**Directions for this task:** Output exactly, with nothing added, the entries from the first line through the line with "### Where does".

(Data extracted from a collection)
********

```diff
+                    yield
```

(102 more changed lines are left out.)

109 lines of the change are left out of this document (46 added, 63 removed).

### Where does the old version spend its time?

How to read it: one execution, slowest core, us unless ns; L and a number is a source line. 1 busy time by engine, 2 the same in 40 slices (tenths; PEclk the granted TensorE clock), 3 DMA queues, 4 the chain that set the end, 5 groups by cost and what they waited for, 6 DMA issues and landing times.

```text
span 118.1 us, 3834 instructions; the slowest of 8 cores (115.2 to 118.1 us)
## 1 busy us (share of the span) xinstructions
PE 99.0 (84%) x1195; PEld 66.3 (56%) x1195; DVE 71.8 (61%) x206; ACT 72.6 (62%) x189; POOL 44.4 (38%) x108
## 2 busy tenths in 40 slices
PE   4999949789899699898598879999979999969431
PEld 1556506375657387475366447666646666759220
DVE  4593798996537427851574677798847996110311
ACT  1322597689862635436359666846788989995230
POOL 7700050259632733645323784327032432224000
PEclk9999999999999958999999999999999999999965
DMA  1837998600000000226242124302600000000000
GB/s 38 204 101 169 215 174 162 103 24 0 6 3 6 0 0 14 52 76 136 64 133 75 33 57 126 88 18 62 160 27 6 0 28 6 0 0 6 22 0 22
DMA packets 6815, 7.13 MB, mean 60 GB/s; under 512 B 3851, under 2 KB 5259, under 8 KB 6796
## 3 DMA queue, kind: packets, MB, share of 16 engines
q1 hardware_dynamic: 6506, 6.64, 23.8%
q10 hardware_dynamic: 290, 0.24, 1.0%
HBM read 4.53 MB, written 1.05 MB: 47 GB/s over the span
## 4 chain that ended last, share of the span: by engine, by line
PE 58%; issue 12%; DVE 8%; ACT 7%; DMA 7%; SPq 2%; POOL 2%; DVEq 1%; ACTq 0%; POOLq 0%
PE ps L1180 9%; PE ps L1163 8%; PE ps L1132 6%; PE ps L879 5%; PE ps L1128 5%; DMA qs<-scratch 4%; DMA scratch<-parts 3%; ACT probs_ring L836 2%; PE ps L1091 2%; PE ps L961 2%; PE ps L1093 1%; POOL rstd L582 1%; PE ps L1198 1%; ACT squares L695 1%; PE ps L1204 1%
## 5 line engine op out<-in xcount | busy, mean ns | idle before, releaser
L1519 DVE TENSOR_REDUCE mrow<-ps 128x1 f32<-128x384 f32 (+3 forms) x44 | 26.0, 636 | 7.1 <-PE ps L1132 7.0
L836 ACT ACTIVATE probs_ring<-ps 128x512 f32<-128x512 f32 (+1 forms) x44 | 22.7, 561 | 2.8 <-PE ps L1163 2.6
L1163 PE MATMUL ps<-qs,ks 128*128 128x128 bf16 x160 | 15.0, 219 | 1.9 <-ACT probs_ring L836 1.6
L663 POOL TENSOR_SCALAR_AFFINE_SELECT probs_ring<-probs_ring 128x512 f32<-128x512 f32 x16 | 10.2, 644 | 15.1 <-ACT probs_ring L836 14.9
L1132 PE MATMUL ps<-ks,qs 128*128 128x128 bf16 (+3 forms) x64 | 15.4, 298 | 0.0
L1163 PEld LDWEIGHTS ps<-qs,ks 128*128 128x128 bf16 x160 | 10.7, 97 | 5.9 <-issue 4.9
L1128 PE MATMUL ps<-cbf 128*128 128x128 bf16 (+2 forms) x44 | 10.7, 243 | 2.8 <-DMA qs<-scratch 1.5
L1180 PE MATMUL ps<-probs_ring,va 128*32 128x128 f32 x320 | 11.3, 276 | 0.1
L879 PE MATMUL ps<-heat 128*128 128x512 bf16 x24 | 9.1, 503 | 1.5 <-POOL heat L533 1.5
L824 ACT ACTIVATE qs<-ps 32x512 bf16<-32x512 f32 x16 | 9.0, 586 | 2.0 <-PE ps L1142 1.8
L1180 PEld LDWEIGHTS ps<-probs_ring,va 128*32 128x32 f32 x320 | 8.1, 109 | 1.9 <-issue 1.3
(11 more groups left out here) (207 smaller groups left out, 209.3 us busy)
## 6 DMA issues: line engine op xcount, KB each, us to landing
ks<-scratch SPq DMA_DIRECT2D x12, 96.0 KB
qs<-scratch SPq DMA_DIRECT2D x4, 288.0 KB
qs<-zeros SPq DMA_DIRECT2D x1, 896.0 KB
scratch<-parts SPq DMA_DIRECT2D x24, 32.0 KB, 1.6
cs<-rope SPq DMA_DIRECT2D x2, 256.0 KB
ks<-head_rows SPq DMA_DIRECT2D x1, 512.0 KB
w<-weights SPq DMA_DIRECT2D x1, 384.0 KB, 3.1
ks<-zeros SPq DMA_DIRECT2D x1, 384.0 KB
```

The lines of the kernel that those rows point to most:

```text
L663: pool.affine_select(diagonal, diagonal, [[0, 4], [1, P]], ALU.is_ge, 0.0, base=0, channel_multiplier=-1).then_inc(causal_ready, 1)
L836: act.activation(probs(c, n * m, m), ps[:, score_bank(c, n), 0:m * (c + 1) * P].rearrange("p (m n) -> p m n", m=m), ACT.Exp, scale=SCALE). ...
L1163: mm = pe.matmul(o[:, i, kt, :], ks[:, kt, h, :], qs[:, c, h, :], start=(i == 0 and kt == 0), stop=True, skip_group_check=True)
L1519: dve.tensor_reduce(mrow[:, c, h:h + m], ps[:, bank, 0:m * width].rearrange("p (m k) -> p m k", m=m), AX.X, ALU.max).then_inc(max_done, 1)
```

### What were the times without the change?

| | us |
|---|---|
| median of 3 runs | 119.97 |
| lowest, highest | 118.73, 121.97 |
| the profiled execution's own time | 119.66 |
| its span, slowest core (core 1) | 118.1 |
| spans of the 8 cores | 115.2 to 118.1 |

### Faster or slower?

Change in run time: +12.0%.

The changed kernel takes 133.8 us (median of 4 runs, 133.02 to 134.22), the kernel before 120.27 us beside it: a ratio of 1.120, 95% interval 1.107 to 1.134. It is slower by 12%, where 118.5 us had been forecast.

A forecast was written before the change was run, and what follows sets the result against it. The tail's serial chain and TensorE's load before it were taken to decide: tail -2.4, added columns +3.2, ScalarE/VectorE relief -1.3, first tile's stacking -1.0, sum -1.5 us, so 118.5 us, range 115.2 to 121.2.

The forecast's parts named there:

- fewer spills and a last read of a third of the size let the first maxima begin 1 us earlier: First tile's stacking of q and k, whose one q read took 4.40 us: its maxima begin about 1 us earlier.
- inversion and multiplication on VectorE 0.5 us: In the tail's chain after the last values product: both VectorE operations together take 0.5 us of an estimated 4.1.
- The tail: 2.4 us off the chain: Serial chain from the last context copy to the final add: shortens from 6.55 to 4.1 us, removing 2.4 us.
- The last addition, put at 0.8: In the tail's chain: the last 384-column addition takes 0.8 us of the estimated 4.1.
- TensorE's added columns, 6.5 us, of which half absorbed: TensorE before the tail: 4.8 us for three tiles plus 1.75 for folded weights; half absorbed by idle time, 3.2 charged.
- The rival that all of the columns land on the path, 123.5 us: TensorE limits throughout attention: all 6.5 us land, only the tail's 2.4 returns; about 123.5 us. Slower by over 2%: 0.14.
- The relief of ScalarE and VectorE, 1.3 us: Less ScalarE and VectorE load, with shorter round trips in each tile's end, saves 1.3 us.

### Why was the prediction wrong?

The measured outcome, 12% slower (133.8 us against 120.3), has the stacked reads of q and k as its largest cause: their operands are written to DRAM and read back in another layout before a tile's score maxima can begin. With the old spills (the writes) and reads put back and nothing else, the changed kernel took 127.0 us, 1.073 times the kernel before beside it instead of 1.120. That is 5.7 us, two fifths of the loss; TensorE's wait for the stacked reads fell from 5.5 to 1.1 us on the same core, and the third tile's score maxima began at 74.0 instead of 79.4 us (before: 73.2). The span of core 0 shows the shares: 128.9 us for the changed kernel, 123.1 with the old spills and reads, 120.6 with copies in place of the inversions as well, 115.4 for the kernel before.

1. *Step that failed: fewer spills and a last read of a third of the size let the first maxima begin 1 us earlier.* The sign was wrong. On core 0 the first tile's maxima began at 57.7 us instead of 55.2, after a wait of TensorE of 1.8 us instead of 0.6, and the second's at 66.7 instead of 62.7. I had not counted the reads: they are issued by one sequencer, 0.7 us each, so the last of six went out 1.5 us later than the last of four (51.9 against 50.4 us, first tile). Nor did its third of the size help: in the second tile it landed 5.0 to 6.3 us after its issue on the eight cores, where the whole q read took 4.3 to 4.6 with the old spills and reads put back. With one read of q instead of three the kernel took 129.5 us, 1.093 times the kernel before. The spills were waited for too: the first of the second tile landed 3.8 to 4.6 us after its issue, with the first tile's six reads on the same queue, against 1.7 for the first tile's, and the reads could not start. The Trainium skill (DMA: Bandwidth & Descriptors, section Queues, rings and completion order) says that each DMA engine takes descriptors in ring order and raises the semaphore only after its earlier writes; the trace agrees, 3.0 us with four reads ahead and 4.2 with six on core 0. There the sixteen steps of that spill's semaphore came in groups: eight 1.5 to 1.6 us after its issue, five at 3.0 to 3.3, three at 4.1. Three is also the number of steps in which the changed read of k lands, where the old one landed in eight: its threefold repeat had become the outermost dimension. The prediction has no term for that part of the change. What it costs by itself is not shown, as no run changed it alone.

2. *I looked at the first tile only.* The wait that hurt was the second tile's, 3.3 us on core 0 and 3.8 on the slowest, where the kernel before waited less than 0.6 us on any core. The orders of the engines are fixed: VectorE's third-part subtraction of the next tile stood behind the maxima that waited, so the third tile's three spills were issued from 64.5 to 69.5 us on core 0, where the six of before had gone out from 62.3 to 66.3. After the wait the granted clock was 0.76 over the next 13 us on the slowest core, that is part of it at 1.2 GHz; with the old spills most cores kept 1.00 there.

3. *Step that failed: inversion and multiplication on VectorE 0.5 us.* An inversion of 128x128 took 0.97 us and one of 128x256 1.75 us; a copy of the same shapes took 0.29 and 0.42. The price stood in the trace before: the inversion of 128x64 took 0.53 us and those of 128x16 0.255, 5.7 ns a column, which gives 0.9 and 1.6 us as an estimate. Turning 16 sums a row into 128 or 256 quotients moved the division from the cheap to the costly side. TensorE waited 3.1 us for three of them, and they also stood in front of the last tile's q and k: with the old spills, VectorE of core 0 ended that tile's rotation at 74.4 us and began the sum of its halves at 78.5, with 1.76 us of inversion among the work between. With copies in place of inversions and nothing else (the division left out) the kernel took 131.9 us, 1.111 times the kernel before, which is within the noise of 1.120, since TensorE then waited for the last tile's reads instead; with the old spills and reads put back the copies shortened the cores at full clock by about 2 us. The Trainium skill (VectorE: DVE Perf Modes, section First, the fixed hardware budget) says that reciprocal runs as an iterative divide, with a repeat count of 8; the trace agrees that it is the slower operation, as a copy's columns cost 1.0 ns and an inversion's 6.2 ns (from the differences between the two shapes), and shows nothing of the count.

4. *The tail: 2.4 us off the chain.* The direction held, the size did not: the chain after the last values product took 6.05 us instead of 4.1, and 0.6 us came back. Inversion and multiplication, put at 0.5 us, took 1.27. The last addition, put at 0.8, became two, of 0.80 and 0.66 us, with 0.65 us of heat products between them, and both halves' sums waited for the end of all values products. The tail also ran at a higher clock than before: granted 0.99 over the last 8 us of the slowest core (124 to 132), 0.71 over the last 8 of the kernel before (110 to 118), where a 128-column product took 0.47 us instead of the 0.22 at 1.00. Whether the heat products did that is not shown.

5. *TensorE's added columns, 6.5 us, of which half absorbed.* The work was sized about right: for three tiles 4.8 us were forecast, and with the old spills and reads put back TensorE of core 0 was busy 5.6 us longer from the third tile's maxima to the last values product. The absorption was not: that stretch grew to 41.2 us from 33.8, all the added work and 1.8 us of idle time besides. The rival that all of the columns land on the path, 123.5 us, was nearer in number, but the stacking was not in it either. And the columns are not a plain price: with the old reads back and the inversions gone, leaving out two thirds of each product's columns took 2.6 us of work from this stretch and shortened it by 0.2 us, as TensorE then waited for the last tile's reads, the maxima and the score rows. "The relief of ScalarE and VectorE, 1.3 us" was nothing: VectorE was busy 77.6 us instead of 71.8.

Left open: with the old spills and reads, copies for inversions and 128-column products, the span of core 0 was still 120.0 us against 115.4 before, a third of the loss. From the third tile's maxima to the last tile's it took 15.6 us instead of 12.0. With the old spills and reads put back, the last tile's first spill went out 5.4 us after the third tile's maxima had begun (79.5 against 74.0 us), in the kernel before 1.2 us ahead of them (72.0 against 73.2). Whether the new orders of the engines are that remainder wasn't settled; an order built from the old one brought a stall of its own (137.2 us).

********

**Exercise solution:**
```diff
+                    yield
```

(102 more changed lines are left out.)

109 lines of the change are left out of this document (46 added, 63 removed).

### Where does the old version spend its time?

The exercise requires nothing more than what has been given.